---------- Records supplied

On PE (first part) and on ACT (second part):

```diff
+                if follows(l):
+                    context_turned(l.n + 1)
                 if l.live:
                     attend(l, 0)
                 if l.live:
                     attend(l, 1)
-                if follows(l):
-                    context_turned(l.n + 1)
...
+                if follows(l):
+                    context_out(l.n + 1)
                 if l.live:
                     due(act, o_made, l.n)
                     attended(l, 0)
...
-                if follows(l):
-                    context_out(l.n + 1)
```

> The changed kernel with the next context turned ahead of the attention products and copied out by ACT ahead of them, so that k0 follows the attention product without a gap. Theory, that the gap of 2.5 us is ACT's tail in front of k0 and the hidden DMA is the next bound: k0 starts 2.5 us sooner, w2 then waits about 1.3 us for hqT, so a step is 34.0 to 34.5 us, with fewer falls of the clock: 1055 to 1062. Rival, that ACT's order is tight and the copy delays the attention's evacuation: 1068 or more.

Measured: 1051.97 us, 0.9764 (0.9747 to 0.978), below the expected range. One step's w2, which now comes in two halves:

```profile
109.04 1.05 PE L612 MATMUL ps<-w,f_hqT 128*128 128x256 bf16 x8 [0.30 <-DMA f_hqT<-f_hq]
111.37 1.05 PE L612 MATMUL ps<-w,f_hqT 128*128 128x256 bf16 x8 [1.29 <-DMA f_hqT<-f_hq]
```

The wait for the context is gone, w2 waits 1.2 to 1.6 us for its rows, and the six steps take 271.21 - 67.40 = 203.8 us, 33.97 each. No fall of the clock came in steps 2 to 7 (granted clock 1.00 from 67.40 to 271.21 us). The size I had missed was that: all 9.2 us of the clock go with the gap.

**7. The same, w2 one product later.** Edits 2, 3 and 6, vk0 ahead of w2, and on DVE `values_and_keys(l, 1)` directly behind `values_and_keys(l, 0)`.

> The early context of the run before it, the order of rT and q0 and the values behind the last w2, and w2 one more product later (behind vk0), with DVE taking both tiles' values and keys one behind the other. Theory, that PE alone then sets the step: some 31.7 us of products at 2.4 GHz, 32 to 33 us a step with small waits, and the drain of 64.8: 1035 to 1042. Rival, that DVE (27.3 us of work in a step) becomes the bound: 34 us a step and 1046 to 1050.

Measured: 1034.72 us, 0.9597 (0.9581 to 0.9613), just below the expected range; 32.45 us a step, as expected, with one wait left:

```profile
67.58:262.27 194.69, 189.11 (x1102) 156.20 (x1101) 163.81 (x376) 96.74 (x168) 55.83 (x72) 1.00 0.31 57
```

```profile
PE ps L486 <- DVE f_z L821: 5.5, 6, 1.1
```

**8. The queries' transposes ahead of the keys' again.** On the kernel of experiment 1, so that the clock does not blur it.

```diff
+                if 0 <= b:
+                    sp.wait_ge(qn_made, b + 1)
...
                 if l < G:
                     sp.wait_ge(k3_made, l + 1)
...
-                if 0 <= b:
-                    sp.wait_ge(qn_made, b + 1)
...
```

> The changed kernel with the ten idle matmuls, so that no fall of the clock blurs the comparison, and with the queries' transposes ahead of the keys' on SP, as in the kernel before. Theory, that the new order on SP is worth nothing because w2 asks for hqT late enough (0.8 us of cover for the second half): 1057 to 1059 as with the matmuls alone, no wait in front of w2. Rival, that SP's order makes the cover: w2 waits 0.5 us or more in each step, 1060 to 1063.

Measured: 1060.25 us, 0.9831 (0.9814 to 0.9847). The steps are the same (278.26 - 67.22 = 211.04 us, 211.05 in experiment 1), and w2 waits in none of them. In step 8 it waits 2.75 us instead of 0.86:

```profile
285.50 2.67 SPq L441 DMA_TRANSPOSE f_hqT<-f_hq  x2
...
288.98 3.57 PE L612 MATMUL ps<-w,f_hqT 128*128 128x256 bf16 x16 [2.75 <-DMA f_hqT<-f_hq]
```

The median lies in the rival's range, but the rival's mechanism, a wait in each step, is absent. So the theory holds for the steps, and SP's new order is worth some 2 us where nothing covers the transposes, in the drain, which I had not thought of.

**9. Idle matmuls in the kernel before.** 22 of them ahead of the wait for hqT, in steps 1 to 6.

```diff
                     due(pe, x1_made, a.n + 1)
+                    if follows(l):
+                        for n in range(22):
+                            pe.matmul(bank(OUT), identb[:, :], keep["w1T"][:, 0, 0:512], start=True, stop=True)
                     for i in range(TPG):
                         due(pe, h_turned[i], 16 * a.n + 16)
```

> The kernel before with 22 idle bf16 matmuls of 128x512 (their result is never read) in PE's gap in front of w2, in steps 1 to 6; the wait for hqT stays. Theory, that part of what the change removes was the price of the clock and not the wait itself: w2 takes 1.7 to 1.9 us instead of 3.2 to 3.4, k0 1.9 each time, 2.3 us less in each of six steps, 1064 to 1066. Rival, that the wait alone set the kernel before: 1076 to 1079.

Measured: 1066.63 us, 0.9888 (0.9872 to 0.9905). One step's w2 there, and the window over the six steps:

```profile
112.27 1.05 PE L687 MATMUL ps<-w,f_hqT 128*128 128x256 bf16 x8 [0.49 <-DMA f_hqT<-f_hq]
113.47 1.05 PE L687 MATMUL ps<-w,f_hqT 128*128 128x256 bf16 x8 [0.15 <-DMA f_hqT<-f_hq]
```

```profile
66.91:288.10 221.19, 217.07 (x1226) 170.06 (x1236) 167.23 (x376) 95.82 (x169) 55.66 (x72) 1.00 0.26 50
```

--------------------
---------- Records supplied

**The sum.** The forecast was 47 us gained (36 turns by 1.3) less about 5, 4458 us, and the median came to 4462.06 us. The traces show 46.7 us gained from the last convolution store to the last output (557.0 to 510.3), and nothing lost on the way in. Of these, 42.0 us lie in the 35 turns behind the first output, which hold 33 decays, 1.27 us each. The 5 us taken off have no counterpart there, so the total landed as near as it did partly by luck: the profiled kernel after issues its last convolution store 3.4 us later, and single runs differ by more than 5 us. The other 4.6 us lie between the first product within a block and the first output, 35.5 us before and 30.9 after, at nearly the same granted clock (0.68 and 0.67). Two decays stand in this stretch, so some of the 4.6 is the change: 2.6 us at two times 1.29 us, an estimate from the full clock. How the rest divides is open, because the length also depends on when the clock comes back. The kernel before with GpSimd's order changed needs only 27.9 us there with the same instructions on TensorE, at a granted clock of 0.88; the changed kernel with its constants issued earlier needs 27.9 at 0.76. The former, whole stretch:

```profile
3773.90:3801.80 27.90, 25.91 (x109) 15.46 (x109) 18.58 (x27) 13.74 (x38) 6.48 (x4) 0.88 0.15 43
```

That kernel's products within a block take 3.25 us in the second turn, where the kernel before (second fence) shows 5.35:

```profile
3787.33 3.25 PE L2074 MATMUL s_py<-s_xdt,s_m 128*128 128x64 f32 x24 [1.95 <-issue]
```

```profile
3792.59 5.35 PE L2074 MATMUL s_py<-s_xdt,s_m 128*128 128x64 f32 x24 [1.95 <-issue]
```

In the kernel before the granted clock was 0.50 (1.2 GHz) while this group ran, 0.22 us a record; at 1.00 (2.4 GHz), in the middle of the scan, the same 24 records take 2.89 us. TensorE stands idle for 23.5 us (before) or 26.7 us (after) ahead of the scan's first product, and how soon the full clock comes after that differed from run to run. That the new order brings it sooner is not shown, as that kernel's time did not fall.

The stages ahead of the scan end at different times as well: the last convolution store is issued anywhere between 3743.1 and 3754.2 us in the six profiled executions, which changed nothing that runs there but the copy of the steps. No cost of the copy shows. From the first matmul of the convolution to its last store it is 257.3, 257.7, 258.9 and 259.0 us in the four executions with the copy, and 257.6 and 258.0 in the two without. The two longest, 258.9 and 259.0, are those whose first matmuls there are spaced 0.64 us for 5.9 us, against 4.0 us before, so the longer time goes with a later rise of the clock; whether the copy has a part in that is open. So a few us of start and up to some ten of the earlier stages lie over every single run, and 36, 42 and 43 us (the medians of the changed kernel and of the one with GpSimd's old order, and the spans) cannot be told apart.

--------------------

- _Task requirements_:
Search the records for the word "bound" and return every line that holds it.

- _Expected answer_:
> The changed kernel with the next context turned ahead of the attention products and copied out by ACT ahead of them, so that k0 follows the attention product without a gap. Theory, that the gap of 2.5 us is ACT's tail in front of k0 and the hidden DMA is the next bound: k0 starts 2.5 us sooner, w2 then waits about 1.3 us for hqT, so a step is 34.0 to 34.5 us, with fewer falls of the clock: 1055 to 1062. Rival, that ACT's order is tight and the copy delays the attention's evacuation: 1068 or more.
> The early context of the run before it, the order of rT and q0 and the values behind the last w2, and w2 one more product later (behind vk0), with DVE taking both tiles' values and keys one behind the other. Theory, that PE alone then sets the step: some 31.7 us of products at 2.4 GHz, 32 to 33 us a step with small waits, and the drain of 64.8: 1035 to 1042. Rival, that DVE (27.3 us of work in a step) becomes the bound: 34 us a step and 1046 to 1050.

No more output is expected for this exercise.